More than 18,000 first responders and front-line workers from across Florida train at the center each year, and its training systems have been used at more than 700 institutions in Florida, at more than 2,200 institutions throughout the nation, and in 60 countries, according to S. Barry Issenberg, the Michael S. Gordon Endowed Chair, professor of medicine and medical education, and director of the center.
He calls the center’s 40-year relationship with first responders unique. “There are very few major academic research institutions in the U.S. that have a close and active collaboration with its first-responder community,” Issenberg said. “This extends not only to local and statewide fire-rescue agencies, but also state and community colleges that train paramedics and firefighters.

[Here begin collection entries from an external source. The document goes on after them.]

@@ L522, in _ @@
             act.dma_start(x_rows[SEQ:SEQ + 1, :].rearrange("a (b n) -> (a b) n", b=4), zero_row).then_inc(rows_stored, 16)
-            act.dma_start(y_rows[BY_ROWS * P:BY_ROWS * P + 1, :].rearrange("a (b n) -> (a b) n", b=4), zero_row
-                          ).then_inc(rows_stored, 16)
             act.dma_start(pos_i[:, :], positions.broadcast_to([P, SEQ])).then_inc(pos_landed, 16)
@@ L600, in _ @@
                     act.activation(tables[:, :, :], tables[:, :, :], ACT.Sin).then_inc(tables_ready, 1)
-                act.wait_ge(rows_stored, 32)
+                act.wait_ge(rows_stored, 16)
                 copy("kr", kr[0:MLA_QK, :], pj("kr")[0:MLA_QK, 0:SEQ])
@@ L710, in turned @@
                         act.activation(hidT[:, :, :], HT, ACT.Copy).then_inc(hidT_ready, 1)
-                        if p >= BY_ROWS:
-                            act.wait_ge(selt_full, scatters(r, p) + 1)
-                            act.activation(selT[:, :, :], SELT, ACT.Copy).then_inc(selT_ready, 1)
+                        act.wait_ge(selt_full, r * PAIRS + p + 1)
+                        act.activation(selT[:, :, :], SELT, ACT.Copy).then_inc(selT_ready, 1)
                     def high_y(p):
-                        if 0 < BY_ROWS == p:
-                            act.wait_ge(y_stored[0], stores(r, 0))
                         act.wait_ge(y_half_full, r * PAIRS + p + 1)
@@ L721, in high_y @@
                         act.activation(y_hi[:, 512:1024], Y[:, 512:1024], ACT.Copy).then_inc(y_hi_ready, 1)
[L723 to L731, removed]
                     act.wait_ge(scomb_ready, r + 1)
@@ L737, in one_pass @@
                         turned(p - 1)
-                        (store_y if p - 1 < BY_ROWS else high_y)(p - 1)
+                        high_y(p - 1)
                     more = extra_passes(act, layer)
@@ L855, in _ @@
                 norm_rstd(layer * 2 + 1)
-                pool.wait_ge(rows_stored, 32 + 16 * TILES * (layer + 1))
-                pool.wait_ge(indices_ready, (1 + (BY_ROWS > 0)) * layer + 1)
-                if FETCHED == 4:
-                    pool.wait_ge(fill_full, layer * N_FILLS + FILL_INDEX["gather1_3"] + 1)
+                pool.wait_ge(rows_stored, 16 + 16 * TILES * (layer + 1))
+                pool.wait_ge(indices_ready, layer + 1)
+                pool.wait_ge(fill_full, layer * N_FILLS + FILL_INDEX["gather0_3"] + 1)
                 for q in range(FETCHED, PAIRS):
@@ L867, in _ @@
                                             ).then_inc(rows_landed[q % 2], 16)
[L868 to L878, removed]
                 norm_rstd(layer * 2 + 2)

What makes the Gordon Center truly unique is the development of life-saving training curricula that is disseminated to other state and national programs through a train the trainer model.”
The center also collaborates with the U.S. Army Trauma Training Department, partnering with the Ryder Trauma Center to train civilian and military forward surgical teams, noted Angel "Al" Brotons, a long-time firefighter-paramedic who is director of training operations at the center.
With the training received through the Gordon Center, Task Force 1 has also deployed after hurricanes and earthquakes. Last year’s record-breaking Atlantic hurricane season was one of the busiest years, if not the busiest year, of deployment for the team. “All of the deployments seemed to merge into each other,” Frometa said. “There were times when we’d return from being deployed after a storm, removing our equipment from the bus, and it seemed like we’d have to immediately turn around to respond to another crisis. But I’m proud of the team and how it’s able to step into challenging situations and help make a difference in the lives of so many people.”
The condo collapse in Surfside has hit close to home for many of the team members, especially Lieberman.
“This one has been a little bit difficult, because I think a lot of us are separated from the victims by only one or two degrees,” he explained. “A good friend of mine, who I went to medical school with, may have lost three family members. His cousin, his cousin’s wife, and their 1-year-old baby are all missing,” he continued. “I think all of us on this task force are getting messages from people we know saying, ‘Hey, my friend is missing. My loved one is missing. My relative is missing.’ So, that’s been a little bit harder. We know how many people are missing, and we know the clock is ticking. So, that makes it difficult.”
Task Force 1 team members look to each other, and to some of the rescue K-9s at the site, for emotional support while they continue working in a difficult environment.
“There’s devastation, there’s heartache, there’s loss of life, and there are victims that need to be found,” Lieberman said. “But there’s a commonality to all of these [disasters]—that we’re here to save lives.”